Which lines below contain "that"? Pull them out.
#### DATA RECORDS
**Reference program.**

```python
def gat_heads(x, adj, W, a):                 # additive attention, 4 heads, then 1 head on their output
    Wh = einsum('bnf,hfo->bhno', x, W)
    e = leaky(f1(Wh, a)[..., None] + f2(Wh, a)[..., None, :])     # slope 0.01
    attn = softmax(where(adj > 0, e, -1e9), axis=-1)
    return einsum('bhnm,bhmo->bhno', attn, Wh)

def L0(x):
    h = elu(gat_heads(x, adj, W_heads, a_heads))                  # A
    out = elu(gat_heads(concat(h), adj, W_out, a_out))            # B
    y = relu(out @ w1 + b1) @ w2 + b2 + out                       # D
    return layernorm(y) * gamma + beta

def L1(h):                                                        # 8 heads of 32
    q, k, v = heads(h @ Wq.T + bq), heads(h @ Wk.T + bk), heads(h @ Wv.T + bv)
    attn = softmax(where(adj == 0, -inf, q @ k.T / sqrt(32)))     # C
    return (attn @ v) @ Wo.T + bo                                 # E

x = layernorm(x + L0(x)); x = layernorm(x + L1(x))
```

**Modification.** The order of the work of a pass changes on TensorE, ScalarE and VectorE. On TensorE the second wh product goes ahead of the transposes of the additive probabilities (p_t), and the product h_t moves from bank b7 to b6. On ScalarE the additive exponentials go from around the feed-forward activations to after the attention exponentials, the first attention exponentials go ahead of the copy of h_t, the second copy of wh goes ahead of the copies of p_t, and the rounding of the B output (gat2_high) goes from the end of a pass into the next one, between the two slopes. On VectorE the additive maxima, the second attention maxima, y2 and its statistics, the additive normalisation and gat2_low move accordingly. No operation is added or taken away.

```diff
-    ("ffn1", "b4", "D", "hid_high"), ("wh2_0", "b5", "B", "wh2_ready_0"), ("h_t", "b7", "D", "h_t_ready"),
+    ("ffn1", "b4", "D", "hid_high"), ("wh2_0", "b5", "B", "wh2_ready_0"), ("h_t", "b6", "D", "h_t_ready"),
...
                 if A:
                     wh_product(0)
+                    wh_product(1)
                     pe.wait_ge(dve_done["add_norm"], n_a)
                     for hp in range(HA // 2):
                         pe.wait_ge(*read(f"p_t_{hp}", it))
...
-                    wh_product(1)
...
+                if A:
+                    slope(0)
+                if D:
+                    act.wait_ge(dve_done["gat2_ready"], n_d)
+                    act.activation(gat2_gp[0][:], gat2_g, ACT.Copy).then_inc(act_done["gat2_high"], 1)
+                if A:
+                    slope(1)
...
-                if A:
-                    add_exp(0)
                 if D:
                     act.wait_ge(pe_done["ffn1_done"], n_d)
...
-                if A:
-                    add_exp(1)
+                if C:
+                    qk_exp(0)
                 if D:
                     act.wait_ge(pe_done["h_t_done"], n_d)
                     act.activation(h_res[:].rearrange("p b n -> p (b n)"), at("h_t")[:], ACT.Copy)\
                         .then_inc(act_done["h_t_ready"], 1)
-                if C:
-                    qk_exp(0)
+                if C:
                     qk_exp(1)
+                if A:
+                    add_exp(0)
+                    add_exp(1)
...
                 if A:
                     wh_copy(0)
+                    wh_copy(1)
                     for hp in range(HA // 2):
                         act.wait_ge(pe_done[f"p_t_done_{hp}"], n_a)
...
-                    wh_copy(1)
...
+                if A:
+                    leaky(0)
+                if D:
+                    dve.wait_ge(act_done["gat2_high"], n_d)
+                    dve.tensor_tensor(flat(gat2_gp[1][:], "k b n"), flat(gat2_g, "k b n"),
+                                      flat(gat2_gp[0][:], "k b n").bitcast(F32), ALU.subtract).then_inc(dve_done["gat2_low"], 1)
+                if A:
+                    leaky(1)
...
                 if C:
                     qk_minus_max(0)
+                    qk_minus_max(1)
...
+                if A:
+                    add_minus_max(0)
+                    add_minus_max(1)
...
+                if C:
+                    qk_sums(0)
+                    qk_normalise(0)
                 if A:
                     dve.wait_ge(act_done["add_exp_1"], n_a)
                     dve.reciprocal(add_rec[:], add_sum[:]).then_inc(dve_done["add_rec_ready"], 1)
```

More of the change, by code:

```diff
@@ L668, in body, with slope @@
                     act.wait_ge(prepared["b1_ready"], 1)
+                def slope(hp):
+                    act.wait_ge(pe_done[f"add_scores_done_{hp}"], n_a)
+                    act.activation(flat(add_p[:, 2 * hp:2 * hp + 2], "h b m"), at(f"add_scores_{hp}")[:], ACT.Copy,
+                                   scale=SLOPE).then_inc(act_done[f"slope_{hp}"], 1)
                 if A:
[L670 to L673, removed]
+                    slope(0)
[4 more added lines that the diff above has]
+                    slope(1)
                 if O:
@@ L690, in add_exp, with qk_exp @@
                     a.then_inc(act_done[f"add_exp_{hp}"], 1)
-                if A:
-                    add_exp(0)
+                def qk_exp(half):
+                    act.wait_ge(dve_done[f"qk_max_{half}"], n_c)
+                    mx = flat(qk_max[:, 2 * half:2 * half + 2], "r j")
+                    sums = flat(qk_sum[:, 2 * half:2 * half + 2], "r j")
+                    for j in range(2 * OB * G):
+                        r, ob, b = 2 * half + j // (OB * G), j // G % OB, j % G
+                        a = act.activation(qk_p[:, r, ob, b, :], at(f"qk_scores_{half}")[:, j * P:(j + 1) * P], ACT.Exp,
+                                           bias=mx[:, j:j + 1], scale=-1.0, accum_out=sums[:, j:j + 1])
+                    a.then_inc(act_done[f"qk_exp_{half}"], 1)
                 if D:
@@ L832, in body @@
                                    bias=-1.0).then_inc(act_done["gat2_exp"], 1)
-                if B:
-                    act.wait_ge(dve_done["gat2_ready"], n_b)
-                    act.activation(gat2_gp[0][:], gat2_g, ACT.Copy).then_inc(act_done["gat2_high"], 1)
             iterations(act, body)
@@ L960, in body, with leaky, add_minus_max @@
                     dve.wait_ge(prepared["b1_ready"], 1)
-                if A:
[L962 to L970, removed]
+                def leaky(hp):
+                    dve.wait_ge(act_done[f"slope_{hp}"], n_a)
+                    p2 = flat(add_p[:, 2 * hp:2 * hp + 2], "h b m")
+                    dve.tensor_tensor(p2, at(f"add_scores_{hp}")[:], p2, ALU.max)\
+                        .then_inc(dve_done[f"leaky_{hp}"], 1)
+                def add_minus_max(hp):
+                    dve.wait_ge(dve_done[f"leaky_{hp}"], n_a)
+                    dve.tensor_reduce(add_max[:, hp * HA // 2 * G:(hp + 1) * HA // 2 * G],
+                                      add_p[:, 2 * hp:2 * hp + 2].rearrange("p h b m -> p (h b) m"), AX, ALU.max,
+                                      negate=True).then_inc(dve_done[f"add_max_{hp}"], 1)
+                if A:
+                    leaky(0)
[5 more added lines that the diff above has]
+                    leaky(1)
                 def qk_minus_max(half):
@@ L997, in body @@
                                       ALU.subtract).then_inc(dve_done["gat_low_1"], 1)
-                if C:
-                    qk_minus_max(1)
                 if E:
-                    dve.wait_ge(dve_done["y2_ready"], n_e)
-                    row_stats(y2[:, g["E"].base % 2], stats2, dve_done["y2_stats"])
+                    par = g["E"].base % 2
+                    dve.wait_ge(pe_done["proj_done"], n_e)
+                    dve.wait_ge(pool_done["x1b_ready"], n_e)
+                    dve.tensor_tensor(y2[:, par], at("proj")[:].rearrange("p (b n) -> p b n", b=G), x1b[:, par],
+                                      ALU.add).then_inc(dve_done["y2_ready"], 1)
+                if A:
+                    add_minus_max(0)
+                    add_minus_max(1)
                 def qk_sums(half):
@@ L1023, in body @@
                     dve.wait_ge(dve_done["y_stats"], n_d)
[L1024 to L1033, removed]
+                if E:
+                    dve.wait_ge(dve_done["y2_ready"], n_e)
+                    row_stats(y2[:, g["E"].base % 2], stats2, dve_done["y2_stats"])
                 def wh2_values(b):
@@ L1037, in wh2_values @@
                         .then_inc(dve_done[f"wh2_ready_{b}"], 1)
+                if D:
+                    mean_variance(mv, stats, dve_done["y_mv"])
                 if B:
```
########
### WORKED SOLUTION
[4 more added lines that the diff above has]
[5 more added lines that the diff above has]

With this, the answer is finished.